On 2022-04-21, H.J. Lu wrote:
>On Thu, Apr 21, 2022 at 8:23 AM Joao Moreira <[email protected]> wrote:
>>
>> On 2022-04-21 00:49, Peter Zijlstra wrote:
>> > On Wed, Apr 20, 2022 at 03:40:41PM -0700, Joao Moreira wrote:
>> >> > >
>> >> > > If FineIBT needs it, I could reconsider. But I think there's a strong
>> >> > > case to be made that the linker should be doing that instead.
>> >> >
>> >> > That sounds reasonable to me (and reminds me of linker relaxation).
>> >> > Joao, can you please work with Fangrui (LLD) and HJ (GNU binutils) to
>> >> > determine how feasible this would be? I assume code outside the kernel
>> >> > might enjoy such an optimization, too. When that's the case, then it
>> >> > probably makes more sense to "upstream" such "optimizations" from the
>> >> > kernel-specific objtool into the toolchains.
>> >>
>> >> Alright, these are the greenlights I was hoping for.
>> >>
>> >> I went quickly into this with HJ and he mentioned that it should be
>> >> doable
>> >> in the linker, and that he has a patch for it in gcc (for local
>> >> function,
>> >> from what I could see):
>> >> https://gcc.gnu.org/pipermail/gcc-patches/2022-February/590832.html
>> >>
>> >> If @Fangrui is fine with it, I would like to try implementing this
>> >> myself in
>> >> lld (I'm still learning a lot about lld and having an actual problem
>> >> to
>> >> solve is the kind of fuel I need). Should take me a while, but I think
>> >> this
>> >> is not urgent, right? I can also go ahead and replicate HJ's gcc patch
>> >> into
>> >> clang, so we can also handle the local functions within the compiler
>> >> (I
>> >> think this makes a lot of sense).
>> >>
>> >> Once we have these in, I'll revisit FineIBT and extend the features to
>> >> handle the FineIBT instrumentation. Hopefully we'll be released from
>> >> needing
>> >> objtool (famous last words?!).
>> >>
>> >> This sounds like a plan, but I'm ofc open to suggestions or different
>> >> ideas/plans.

Thanks for looping me in! (I mean: this is discussed beforehand, instead
of GCC/GNU ld taking some steps and pushing LLVM toolchain to follow
suite..)
Though I think I may not have the full context here...

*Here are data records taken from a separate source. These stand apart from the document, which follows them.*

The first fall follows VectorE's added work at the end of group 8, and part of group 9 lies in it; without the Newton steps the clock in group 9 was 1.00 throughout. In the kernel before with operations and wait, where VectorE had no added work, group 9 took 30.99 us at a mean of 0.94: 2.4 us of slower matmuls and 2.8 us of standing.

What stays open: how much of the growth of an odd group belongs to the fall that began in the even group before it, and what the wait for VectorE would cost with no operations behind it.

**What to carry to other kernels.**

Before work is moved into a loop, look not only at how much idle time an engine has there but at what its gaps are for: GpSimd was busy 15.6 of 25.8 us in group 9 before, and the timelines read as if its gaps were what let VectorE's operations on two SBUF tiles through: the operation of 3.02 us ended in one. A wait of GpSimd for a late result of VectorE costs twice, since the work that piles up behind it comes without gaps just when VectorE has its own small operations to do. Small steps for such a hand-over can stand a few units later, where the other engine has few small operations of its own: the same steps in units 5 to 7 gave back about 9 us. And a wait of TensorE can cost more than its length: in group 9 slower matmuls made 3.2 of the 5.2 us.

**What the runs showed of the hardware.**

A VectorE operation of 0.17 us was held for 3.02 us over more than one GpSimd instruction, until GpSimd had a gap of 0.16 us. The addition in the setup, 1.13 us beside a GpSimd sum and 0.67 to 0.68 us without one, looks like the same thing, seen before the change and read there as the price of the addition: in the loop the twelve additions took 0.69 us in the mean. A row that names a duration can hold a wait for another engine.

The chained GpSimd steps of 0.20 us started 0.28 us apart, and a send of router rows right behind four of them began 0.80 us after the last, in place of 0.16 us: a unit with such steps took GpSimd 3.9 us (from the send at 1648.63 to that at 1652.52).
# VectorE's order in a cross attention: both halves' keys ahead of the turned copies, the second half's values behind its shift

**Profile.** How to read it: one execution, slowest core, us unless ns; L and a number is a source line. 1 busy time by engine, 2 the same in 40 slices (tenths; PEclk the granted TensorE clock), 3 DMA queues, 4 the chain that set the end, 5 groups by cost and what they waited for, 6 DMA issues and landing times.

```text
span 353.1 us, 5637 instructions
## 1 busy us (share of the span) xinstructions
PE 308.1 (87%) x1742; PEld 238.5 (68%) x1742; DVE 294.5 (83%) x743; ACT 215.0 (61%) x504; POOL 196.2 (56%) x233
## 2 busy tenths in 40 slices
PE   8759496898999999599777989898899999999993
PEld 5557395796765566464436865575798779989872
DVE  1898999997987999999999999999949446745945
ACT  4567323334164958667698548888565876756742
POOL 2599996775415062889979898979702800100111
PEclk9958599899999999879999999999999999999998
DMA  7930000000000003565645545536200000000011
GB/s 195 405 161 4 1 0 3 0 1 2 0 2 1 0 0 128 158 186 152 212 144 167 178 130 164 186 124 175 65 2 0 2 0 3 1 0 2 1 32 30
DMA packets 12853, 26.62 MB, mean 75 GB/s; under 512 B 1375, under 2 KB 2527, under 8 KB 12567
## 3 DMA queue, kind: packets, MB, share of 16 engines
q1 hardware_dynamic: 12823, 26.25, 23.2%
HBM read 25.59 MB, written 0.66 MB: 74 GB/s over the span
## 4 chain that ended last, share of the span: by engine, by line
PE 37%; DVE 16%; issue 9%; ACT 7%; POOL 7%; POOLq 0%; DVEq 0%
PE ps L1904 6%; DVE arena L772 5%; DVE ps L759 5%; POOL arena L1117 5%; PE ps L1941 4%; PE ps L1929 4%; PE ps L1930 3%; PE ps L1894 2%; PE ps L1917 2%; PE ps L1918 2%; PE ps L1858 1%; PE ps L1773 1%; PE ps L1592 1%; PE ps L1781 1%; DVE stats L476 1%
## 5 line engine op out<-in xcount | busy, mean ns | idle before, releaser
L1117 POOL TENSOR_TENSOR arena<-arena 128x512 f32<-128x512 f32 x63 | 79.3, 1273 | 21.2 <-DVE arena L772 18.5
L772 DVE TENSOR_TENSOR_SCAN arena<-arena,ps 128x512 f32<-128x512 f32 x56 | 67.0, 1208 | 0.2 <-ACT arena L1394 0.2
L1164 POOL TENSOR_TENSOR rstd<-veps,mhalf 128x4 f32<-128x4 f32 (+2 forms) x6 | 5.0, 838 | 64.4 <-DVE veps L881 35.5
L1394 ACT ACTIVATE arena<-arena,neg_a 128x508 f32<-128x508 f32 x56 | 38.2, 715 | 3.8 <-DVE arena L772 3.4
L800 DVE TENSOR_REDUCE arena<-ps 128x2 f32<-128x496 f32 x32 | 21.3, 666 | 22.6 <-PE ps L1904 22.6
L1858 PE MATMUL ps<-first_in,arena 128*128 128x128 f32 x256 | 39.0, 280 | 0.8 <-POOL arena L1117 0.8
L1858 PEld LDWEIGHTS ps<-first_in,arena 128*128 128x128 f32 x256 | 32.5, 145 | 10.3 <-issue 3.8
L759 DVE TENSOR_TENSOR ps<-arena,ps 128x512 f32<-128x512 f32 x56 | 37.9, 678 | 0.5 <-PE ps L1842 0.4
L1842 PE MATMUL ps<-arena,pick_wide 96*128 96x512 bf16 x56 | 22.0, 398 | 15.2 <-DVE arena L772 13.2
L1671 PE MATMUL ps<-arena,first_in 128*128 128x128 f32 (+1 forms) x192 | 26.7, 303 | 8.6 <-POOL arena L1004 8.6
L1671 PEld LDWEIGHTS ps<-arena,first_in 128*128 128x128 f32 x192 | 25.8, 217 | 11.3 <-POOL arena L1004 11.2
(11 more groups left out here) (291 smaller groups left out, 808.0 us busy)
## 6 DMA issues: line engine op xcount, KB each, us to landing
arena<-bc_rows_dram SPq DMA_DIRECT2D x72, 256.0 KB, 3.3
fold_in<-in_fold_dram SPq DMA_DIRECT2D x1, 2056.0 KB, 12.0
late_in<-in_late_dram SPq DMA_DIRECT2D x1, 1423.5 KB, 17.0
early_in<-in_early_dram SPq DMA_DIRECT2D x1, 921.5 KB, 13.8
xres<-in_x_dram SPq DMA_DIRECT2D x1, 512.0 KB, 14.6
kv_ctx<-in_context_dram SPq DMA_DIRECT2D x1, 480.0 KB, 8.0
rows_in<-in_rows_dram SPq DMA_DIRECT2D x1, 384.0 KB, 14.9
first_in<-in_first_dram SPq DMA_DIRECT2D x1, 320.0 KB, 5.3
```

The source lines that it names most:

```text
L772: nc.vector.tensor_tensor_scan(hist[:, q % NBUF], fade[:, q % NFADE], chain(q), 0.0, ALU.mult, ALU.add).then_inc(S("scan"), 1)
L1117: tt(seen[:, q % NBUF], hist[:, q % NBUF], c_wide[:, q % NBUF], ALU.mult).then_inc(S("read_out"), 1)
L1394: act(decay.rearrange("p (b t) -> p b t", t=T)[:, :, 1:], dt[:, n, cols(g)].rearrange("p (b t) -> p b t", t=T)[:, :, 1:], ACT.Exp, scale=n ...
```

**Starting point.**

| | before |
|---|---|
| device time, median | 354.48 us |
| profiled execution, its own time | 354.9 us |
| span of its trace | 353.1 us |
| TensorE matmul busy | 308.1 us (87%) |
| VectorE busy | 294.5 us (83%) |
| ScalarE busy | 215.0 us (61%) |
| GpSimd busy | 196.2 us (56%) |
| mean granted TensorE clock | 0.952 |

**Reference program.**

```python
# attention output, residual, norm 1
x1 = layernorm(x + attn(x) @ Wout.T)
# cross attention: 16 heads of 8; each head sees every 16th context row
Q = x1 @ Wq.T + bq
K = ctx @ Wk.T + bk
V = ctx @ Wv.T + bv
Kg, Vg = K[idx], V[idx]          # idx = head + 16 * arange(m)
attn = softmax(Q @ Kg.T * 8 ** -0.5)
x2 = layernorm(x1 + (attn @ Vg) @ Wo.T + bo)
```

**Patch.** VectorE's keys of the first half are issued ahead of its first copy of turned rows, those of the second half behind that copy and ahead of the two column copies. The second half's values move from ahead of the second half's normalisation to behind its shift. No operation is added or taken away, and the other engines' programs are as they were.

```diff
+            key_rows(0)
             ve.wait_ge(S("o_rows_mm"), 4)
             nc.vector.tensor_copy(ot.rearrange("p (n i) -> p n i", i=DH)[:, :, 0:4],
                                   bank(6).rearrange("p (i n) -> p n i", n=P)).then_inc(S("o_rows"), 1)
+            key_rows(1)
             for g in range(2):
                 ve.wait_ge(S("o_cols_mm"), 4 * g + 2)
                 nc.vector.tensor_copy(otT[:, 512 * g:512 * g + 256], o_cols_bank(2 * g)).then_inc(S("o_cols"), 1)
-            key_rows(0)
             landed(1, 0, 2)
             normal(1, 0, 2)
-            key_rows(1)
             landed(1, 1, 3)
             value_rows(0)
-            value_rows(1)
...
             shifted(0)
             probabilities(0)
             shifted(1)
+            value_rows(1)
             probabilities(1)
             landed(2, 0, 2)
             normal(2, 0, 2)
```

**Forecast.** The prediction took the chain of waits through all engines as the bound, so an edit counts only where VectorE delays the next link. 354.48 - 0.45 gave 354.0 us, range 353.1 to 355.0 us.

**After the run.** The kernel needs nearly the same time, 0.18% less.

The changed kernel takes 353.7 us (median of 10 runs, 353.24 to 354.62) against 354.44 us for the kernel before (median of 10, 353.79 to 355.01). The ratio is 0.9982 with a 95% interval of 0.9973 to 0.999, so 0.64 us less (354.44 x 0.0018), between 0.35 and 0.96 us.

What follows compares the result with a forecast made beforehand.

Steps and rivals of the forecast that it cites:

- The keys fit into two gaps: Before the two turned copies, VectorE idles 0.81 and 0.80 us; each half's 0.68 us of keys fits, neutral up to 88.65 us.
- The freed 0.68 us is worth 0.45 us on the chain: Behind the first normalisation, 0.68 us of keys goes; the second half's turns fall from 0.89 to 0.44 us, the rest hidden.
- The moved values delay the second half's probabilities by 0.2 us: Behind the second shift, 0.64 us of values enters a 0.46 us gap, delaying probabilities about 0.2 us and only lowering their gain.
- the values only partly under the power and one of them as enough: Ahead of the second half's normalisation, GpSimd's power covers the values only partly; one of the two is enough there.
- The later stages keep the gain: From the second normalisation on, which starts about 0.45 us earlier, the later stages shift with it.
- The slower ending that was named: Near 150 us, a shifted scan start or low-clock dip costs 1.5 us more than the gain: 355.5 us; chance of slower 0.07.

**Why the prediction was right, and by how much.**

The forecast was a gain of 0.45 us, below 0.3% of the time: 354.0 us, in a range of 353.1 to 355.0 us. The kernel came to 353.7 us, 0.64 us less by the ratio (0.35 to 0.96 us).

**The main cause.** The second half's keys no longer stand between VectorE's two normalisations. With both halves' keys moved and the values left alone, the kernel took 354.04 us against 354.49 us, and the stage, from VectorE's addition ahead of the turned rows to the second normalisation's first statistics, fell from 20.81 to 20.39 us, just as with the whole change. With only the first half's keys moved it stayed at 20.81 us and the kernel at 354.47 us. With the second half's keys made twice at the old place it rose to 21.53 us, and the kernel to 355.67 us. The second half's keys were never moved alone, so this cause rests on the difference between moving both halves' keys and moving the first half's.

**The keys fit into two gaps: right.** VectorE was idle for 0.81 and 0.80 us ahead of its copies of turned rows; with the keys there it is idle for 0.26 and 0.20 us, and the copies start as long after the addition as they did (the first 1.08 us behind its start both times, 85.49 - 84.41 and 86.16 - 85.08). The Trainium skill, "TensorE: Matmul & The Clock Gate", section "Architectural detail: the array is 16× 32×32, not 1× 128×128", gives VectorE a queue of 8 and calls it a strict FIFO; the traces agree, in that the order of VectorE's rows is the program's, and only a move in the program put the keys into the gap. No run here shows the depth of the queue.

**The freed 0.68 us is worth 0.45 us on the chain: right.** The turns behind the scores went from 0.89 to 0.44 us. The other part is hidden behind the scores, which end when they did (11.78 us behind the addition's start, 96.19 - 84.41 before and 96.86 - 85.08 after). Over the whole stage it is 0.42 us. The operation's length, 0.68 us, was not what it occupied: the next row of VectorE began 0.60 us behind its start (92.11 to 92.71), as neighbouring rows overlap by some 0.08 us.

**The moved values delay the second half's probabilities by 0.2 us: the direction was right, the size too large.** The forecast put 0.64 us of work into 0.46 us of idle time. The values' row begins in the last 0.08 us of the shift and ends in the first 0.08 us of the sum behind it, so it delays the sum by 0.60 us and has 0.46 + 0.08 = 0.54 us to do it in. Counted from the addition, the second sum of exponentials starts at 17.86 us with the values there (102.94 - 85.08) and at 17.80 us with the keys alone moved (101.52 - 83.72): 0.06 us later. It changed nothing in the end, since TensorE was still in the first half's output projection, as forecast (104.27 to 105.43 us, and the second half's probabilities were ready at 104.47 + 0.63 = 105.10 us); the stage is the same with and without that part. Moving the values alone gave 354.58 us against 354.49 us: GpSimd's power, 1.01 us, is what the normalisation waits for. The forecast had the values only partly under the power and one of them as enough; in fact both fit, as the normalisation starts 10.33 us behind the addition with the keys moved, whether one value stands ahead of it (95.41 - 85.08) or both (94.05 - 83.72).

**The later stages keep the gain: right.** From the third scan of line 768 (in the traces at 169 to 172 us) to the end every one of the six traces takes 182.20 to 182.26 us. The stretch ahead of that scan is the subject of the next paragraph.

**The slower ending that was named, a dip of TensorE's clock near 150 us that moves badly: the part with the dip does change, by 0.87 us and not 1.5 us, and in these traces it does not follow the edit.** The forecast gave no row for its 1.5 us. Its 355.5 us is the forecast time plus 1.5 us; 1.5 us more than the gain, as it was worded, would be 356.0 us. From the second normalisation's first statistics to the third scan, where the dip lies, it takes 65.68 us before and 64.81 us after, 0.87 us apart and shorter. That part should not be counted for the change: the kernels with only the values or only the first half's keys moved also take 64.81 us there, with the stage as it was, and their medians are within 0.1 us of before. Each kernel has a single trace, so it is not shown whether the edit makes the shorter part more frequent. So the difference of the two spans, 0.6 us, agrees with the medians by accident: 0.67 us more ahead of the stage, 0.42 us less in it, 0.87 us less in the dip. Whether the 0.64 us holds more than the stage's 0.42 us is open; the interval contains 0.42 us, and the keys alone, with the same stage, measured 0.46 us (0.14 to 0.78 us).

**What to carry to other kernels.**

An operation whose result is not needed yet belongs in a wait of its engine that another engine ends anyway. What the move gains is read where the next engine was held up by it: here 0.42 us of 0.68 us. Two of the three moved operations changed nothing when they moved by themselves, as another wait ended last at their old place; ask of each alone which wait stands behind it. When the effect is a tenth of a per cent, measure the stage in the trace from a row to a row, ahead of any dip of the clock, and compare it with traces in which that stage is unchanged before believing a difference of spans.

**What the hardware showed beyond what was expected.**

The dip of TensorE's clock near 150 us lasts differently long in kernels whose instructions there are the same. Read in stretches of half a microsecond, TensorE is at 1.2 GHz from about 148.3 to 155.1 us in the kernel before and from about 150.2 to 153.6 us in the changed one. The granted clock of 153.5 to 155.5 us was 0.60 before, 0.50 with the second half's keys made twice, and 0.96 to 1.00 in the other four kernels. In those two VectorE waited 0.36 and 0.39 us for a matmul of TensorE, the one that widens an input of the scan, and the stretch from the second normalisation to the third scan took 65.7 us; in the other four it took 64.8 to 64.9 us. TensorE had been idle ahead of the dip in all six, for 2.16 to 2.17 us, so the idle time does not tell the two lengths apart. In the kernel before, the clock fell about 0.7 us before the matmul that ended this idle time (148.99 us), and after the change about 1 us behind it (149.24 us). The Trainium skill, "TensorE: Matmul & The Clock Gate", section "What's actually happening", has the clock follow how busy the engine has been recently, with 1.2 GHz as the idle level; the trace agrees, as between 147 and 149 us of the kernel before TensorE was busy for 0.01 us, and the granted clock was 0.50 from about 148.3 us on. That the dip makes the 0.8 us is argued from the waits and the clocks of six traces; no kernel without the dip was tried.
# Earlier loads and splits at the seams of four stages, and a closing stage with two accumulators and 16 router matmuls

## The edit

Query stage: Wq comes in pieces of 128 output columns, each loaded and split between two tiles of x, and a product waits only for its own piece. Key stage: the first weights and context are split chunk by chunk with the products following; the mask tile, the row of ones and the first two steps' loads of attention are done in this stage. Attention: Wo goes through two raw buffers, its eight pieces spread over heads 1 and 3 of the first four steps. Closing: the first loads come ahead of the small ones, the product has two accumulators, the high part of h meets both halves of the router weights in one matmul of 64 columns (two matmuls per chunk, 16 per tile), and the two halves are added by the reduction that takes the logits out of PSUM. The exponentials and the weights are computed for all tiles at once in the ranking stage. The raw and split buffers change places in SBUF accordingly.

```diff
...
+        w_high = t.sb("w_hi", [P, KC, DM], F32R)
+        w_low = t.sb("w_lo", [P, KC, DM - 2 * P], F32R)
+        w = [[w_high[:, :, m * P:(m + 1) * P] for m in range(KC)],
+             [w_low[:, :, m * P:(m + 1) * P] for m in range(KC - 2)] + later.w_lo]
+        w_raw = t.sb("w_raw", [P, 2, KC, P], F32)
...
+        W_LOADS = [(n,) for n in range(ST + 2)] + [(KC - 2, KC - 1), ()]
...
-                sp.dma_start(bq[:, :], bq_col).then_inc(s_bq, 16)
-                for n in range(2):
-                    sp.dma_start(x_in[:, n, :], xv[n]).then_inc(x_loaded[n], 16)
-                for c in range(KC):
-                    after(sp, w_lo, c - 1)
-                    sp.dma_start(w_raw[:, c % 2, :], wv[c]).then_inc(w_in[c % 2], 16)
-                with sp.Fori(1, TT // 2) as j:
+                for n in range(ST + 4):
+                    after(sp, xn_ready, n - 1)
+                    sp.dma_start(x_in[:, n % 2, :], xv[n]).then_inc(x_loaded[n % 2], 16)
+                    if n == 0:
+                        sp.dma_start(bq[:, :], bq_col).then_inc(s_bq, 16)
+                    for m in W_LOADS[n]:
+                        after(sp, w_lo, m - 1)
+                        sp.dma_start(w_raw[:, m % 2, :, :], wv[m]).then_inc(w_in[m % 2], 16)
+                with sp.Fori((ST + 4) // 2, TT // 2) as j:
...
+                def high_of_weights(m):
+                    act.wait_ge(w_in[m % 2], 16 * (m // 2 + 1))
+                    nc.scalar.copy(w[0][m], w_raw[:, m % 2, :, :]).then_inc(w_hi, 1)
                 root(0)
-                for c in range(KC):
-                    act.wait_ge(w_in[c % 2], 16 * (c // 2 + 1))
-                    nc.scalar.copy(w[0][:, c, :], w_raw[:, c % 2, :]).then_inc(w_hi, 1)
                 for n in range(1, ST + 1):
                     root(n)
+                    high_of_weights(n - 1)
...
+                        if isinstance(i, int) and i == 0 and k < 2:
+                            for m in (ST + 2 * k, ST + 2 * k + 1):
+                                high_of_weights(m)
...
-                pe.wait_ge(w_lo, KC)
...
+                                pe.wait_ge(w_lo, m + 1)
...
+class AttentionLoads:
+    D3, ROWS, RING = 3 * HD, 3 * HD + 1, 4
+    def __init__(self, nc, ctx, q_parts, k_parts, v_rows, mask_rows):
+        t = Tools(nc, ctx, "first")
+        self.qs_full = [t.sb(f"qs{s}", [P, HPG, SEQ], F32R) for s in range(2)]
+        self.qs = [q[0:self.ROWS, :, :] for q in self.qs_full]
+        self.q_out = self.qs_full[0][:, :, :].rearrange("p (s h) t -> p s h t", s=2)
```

I can see that you have a request to skip the endbr instruction
(and potentially more instructions for FineIBT).

The GCC patch https://gcc.gnu.org/pipermail/gcc-patches/2022-February/590832.html
achieves it. A linker implementation will handle more cases.
This is somewhat similar to PowerPC64's global entry vs local entry.
The linker can redirect a branch instruction to the local entry in some
conditions. My concern is that inspecting the section content goes too far
and breaks the spirit of ELF relocation resolving. The proper way is to use
a symbol attribute (e.g. st_other).

st_other bits are scarce, so any use needs to be prudent.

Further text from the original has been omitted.